__Exercise requirements__
From the data below, return all lines holding the string "memset".

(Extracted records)

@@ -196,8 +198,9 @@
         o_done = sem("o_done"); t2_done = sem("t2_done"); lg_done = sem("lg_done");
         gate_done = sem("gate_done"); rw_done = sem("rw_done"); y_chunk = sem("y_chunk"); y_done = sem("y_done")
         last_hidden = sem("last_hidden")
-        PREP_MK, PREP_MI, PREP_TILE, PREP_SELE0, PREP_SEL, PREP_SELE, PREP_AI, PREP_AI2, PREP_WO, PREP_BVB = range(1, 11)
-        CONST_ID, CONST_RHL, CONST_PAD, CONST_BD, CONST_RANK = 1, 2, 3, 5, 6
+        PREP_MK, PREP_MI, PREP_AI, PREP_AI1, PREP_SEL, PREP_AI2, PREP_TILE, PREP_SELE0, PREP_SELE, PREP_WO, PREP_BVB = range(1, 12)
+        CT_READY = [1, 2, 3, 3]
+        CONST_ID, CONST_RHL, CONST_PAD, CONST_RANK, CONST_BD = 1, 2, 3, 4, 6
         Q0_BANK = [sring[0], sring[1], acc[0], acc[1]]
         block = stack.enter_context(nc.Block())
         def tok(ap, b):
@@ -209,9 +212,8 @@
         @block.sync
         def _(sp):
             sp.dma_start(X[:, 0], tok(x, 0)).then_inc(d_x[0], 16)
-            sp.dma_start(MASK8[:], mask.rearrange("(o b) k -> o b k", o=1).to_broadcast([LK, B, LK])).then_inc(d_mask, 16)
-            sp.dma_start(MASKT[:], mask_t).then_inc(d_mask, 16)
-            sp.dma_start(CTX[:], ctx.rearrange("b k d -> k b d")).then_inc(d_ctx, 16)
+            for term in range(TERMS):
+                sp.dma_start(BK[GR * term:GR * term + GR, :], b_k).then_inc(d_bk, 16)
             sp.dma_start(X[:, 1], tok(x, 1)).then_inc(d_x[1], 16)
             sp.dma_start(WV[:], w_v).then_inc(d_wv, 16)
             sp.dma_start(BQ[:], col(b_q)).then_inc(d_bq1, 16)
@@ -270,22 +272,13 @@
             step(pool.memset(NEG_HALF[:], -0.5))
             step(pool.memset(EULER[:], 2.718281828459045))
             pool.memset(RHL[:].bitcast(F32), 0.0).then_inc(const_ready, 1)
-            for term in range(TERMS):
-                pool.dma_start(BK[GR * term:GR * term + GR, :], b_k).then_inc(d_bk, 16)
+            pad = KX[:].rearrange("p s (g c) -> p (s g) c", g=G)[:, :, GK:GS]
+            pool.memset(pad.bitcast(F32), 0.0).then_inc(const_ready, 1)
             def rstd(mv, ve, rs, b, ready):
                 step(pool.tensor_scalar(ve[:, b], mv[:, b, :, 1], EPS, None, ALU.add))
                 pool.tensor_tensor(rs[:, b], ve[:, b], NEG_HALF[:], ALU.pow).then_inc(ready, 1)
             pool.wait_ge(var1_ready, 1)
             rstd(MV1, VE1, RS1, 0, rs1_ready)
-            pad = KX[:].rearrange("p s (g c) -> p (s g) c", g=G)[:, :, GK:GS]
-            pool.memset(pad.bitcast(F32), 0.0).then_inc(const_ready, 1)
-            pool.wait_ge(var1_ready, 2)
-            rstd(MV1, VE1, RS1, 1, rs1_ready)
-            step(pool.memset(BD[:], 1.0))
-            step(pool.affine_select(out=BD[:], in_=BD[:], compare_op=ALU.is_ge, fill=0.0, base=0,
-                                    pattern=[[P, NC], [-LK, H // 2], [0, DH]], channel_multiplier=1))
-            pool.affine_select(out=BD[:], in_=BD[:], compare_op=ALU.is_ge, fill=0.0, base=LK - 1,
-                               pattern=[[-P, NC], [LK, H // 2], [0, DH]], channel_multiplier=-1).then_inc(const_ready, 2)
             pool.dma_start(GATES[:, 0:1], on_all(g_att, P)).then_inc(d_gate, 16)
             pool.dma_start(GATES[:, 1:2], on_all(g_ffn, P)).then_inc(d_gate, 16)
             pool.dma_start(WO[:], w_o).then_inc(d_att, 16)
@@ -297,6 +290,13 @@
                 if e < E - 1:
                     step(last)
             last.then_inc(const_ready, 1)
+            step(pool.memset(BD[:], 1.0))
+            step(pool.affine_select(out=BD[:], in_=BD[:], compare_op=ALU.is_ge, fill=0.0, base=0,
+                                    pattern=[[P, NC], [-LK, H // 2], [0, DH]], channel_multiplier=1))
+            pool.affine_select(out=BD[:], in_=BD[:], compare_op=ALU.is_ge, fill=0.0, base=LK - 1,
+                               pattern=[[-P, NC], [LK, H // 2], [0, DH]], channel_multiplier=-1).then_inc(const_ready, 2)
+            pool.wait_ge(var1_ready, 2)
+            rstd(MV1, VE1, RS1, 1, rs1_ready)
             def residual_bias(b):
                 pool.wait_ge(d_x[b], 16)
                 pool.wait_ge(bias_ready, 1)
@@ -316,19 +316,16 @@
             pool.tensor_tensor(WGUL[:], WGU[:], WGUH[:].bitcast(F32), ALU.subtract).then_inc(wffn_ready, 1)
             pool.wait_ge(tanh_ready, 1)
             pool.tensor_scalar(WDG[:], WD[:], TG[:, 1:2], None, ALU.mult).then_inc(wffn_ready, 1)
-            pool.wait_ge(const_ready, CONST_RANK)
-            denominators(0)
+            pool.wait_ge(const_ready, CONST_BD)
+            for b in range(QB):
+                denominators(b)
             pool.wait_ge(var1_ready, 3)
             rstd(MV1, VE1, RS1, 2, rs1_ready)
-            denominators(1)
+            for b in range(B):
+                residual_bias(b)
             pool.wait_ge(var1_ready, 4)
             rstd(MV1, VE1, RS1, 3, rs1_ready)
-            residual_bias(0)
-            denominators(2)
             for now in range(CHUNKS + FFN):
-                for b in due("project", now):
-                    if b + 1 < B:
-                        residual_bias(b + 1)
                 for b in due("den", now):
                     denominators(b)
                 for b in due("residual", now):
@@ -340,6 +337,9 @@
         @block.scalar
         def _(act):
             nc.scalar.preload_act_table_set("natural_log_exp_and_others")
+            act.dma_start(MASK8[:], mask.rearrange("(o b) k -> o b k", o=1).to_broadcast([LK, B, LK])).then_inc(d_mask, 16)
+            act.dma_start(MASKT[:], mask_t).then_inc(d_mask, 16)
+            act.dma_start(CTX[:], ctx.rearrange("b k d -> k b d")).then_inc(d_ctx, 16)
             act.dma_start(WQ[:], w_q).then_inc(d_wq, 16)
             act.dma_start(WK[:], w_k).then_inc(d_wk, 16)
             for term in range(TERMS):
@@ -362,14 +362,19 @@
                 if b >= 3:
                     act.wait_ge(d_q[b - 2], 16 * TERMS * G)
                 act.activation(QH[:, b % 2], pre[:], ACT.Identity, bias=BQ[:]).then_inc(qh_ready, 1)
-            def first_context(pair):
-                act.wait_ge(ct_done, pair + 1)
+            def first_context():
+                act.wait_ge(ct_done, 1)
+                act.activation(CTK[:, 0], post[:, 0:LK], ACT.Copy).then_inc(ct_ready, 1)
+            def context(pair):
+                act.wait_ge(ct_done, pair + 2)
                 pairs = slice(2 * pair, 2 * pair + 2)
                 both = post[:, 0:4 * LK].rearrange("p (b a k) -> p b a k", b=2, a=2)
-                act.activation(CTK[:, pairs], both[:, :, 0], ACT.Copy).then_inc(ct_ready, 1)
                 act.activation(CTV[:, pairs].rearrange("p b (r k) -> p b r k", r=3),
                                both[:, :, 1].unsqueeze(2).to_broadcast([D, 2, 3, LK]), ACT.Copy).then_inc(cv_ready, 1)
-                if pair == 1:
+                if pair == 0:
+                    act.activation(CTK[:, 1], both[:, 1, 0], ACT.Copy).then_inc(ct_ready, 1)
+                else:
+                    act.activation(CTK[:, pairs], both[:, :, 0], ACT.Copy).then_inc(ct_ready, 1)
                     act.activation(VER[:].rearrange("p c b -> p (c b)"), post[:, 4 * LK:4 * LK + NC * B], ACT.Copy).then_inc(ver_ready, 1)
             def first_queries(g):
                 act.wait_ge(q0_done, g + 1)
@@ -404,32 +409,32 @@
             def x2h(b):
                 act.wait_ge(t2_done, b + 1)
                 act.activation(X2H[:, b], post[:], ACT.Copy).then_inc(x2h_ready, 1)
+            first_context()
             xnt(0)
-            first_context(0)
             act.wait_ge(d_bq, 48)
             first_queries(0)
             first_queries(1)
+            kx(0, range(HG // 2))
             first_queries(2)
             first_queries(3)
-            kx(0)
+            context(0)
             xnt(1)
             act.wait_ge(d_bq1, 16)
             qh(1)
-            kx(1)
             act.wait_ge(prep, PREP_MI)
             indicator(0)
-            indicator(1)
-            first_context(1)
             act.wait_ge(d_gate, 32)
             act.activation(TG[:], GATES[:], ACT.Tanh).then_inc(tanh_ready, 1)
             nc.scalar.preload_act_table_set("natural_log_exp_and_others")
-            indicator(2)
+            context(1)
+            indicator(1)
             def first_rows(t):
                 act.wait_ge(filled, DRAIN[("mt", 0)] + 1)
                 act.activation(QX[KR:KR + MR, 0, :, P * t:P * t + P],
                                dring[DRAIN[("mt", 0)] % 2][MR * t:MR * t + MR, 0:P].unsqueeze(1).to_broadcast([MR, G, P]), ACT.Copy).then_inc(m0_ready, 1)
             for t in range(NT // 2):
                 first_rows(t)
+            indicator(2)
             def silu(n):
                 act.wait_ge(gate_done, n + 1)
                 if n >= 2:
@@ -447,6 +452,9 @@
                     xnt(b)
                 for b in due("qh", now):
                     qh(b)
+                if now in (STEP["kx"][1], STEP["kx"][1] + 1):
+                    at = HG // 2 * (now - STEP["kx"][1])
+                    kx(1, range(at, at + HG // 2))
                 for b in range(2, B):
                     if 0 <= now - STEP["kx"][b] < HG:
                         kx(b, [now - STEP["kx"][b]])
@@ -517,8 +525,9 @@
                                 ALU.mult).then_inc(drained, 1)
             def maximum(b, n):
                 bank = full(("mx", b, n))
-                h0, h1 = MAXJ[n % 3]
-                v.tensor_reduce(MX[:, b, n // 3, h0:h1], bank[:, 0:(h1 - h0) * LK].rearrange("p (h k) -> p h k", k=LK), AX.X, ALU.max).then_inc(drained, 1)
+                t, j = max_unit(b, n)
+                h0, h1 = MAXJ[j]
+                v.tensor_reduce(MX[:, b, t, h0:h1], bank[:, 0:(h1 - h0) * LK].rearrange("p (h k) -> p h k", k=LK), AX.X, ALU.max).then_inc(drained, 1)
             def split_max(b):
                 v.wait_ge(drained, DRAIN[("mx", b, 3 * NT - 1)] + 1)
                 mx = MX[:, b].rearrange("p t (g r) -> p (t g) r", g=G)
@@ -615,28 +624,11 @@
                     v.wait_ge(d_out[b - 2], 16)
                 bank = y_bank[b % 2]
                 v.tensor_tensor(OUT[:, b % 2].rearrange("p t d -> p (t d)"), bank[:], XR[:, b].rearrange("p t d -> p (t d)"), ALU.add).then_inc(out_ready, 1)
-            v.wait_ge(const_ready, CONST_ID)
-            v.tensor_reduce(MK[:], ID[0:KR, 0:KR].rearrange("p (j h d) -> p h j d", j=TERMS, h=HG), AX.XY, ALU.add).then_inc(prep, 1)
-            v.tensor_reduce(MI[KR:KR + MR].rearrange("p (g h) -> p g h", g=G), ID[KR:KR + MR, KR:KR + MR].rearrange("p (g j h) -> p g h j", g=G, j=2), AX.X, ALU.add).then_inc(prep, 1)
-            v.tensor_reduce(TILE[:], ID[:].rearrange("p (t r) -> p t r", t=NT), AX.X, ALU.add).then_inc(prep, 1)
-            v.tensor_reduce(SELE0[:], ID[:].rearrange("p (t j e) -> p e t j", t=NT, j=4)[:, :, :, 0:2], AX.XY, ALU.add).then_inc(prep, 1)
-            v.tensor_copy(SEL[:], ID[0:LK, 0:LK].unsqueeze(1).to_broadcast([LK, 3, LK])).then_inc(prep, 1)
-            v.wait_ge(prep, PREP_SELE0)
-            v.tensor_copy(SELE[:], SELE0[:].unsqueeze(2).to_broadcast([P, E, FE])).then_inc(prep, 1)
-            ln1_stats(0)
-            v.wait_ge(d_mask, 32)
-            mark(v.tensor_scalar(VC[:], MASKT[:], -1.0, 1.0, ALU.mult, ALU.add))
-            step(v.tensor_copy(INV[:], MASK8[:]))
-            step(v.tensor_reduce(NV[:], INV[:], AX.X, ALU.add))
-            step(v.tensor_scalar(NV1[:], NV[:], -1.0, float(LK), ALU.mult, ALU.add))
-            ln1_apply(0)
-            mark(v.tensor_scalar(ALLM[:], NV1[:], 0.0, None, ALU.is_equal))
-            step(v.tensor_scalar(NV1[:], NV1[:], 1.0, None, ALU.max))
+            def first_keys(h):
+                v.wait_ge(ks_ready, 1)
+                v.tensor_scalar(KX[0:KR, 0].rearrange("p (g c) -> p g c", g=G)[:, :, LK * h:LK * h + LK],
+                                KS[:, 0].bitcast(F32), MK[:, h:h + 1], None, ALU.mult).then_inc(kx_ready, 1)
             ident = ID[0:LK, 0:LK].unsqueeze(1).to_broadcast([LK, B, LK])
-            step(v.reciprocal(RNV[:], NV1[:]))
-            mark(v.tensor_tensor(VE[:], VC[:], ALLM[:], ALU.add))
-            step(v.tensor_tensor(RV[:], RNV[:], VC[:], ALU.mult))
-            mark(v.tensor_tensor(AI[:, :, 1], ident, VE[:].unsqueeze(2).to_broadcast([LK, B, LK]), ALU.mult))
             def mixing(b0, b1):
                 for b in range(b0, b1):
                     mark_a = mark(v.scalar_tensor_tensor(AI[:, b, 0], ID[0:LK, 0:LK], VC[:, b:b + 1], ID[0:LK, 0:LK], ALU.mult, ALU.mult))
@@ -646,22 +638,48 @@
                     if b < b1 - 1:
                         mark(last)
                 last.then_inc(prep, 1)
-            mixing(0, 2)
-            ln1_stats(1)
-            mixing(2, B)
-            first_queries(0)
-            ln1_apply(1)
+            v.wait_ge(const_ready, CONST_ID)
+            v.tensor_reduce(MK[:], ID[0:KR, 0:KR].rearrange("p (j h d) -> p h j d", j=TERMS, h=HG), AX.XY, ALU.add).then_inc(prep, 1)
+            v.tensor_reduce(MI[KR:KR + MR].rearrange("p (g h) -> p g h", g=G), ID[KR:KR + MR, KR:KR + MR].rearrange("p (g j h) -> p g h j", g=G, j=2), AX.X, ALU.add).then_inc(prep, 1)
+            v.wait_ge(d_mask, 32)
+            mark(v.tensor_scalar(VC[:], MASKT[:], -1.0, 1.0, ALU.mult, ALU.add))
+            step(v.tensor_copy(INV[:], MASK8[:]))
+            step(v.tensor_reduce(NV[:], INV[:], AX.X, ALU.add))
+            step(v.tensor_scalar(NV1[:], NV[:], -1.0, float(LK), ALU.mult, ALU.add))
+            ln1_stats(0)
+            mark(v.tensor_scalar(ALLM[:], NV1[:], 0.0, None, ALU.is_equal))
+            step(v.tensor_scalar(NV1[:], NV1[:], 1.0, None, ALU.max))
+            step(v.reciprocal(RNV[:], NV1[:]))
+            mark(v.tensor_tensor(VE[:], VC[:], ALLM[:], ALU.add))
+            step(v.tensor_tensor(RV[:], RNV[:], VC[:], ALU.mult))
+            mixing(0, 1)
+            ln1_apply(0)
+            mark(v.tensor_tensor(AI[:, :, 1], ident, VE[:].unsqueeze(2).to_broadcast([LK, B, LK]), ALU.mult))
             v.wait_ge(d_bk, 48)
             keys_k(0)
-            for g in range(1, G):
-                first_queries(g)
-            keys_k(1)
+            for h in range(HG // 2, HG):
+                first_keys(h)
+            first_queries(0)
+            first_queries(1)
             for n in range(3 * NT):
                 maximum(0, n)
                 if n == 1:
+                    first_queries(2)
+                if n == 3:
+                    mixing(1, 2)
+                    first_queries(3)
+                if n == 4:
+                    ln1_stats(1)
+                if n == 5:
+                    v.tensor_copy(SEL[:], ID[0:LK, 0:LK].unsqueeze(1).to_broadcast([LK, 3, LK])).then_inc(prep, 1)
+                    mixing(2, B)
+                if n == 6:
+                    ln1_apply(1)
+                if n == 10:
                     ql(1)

__Exercise answer__
             step(pool.memset(NEG_HALF[:], -0.5))
             step(pool.memset(EULER[:], 2.718281828459045))
             pool.memset(RHL[:].bitcast(F32), 0.0).then_inc(const_ready, 1)
+            pool.memset(pad.bitcast(F32), 0.0).then_inc(const_ready, 1)
-            pool.memset(pad.bitcast(F32), 0.0).then_inc(const_ready, 1)
-            step(pool.memset(BD[:], 1.0))
+            step(pool.memset(BD[:], 1.0))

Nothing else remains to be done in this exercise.